Shen Junxiao, Khaldi Khadija, Zhou Enmin, Surale Hemant Bhaskar, Karlson Amy
IEEE Trans Vis Comput Graph. 2024 Nov;30(11):7118-7128. doi: 10.1109/TVCG.2024.3456198. Epub 2024 Oct 10.
Text entry with word-gesture keyboards (WGK) is emerging as a popular method and becoming a key interaction for Extended Reality (XR). However, the diversity of interaction modes, keyboard sizes, and visual feedback in these environments introduces divergent word-gesture trajectory data patterns, thus leading to complexity in decoding trajectories into text. Template-matching decoding methods, such as SHARK2 [32], are commonly used for these WGK systems because they are easy to implement and configure. However, these methods are susceptible to decoding inaccuracies for noisy trajectories. While conventional neural-network-based decoders (neural decoders) trained on word-gesture trajectory data have been proposed to improve accuracy, they have their own limitations: they require extensive data for training and deep-learning expertise for implementation. To address these challenges, we propose a novel solution that combines ease of implementation with high decoding accuracy: a generalizable neural decoder enabled by pre-training on large-scale coarsely discretized word-gesture trajectories. This approach produces a ready-to-use WGK decoder that is generalizable across mid-air and on-surface WGK systems in augmented reality (AR) and virtual reality (VR), which is evident by a robust average Top-4 accuracy of 90.4% on four diverse datasets. It significantly outperforms SHARK2 with a 37.2% enhancement and surpasses the conventional neural decoder by 7.4%. Moreover, the Pre-trained Neural Decoder's size is only 4 MB after quantization, without sacrificing accuracy, and it can operate in real-time, executing in just 97 milliseconds on Quest 3.

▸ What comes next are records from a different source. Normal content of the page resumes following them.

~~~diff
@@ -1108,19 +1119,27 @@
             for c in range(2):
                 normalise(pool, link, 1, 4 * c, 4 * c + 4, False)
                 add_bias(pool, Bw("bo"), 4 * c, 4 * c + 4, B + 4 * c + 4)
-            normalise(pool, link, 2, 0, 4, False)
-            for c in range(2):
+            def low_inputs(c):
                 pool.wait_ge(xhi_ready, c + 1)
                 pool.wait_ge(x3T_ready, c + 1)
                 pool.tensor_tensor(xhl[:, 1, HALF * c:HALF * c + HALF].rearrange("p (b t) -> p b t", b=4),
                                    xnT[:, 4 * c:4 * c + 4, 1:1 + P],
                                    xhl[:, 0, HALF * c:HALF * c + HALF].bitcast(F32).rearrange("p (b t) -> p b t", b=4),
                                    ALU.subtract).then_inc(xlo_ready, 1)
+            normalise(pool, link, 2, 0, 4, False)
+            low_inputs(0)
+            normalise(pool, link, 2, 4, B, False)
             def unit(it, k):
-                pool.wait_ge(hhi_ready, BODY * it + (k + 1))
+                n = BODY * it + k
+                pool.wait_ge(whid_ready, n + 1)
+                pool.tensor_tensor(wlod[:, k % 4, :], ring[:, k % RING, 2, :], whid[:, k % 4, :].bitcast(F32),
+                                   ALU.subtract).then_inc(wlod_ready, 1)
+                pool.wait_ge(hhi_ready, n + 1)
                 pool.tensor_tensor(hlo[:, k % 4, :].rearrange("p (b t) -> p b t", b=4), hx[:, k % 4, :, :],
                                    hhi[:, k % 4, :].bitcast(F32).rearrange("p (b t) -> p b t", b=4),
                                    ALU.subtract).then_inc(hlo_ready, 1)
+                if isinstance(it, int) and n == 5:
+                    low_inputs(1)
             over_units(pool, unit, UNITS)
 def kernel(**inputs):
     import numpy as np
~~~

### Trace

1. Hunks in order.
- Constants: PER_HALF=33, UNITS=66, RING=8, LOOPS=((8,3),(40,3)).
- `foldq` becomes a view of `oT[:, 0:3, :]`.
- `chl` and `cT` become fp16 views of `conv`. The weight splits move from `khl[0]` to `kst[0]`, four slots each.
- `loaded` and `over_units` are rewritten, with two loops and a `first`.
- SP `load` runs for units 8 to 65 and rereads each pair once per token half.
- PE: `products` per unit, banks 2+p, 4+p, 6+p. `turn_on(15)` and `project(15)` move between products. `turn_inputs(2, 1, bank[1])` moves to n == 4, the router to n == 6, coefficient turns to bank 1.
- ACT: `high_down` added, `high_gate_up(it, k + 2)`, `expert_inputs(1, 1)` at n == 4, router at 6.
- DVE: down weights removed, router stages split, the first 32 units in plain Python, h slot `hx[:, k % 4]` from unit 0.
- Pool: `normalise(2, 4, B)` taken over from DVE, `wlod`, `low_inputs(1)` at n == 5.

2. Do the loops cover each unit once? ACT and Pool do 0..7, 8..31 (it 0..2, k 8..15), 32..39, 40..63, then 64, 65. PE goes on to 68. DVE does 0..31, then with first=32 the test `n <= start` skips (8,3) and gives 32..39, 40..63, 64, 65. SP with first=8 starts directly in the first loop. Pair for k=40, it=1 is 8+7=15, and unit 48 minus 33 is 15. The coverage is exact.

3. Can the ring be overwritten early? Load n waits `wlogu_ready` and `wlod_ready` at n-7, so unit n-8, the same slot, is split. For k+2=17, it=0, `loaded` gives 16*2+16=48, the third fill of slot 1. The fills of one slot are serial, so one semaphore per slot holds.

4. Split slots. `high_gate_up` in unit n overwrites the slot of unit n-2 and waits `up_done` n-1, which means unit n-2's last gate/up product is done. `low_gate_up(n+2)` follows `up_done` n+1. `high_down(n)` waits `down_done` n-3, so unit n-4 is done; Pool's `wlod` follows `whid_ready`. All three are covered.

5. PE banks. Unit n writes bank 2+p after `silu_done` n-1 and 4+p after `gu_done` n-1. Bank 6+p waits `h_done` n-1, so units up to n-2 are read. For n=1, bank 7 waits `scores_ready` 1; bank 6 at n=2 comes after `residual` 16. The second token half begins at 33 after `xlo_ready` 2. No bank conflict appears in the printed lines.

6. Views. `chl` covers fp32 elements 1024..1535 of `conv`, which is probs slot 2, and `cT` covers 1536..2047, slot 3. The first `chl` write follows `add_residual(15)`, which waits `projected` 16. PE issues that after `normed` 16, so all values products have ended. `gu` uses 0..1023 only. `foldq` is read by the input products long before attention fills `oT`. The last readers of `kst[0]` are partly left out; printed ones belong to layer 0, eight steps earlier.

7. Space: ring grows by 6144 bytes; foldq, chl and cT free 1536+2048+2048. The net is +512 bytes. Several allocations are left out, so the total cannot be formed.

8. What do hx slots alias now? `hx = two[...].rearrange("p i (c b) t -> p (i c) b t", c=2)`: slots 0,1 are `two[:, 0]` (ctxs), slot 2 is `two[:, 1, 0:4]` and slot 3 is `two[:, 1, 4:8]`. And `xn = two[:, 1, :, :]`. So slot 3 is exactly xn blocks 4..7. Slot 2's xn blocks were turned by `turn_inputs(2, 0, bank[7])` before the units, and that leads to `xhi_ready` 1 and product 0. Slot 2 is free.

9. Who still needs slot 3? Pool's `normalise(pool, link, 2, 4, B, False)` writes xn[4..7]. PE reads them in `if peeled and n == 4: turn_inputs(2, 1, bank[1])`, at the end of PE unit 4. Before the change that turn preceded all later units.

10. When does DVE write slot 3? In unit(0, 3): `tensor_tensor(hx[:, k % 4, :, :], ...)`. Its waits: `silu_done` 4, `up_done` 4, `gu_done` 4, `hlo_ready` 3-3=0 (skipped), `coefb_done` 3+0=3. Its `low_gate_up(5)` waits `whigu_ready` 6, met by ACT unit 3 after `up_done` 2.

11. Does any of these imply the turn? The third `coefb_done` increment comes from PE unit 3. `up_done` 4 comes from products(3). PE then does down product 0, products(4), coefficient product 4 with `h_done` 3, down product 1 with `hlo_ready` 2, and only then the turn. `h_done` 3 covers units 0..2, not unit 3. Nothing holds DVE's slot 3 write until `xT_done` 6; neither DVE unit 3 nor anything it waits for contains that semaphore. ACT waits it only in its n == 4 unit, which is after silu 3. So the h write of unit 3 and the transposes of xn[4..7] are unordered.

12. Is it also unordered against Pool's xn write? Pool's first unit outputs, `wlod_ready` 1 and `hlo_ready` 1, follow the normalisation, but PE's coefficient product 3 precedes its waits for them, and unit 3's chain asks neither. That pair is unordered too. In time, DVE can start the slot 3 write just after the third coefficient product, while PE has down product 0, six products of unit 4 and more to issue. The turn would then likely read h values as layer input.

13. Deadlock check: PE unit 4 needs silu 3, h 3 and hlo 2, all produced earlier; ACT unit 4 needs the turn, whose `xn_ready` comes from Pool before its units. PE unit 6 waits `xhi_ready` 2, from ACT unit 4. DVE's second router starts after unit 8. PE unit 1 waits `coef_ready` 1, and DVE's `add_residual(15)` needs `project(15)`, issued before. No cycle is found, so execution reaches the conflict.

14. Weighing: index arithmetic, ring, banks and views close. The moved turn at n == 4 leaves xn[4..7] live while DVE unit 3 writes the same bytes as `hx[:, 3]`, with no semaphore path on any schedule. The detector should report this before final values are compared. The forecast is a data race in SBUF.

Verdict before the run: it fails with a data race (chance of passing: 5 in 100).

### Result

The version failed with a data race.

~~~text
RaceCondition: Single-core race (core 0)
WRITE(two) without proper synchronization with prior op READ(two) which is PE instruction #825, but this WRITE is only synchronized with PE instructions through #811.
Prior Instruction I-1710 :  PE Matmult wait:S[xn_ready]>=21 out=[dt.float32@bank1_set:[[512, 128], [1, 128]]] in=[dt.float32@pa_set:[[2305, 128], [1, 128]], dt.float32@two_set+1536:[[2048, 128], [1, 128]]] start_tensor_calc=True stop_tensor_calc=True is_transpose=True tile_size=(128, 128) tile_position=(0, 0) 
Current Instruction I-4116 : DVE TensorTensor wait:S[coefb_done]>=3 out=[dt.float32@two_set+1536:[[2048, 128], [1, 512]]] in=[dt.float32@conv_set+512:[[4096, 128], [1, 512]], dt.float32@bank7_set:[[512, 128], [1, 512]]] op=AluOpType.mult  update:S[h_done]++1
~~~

使用单词手势键盘(WGK)进行文本输入正在成为一种流行的方法,并成为扩展现实(XR)中的关键交互方式。然而,这些环境中交互模式、键盘大小和视觉反馈的多样性引入了不同的单词手势轨迹数据模式,从而导致将轨迹解码为文本的复杂性。模板匹配解码方法,如SHARK2 [32],通常用于这些WGK系统,因为它们易于实现和配置。然而,这些方法容易受到噪声轨迹解码不准确的影响。虽然已经提出了基于传统神经网络的解码器(神经解码器),通过在单词手势轨迹数据上进行训练来提高准确性,但它们有自己的局限性:它们需要大量数据进行训练,并且需要深度学习专业知识来实现。为了应对这些挑战,我们提出了一种新颖的解决方案,将易于实现与高解码准确性相结合:通过在大规模粗离散化的单词手势轨迹上进行预训练实现的通用神经解码器。这种方法产生了一个随时可用的WGK解码器,它可以在增强现实(AR)和虚拟现实(VR)中的空中和表面WGK系统中通用,这在四个不同数据集上90.4%的稳健平均前4准确率中得到了体现。它以37.2%的提升显著优于SHARK2,并比传统神经解码器高出7.4%。此外,预训练神经解码器在量化后的大小仅为4 MB,而不牺牲准确性,并且它可以实时运行,在Quest 3上仅需97毫秒即可执行。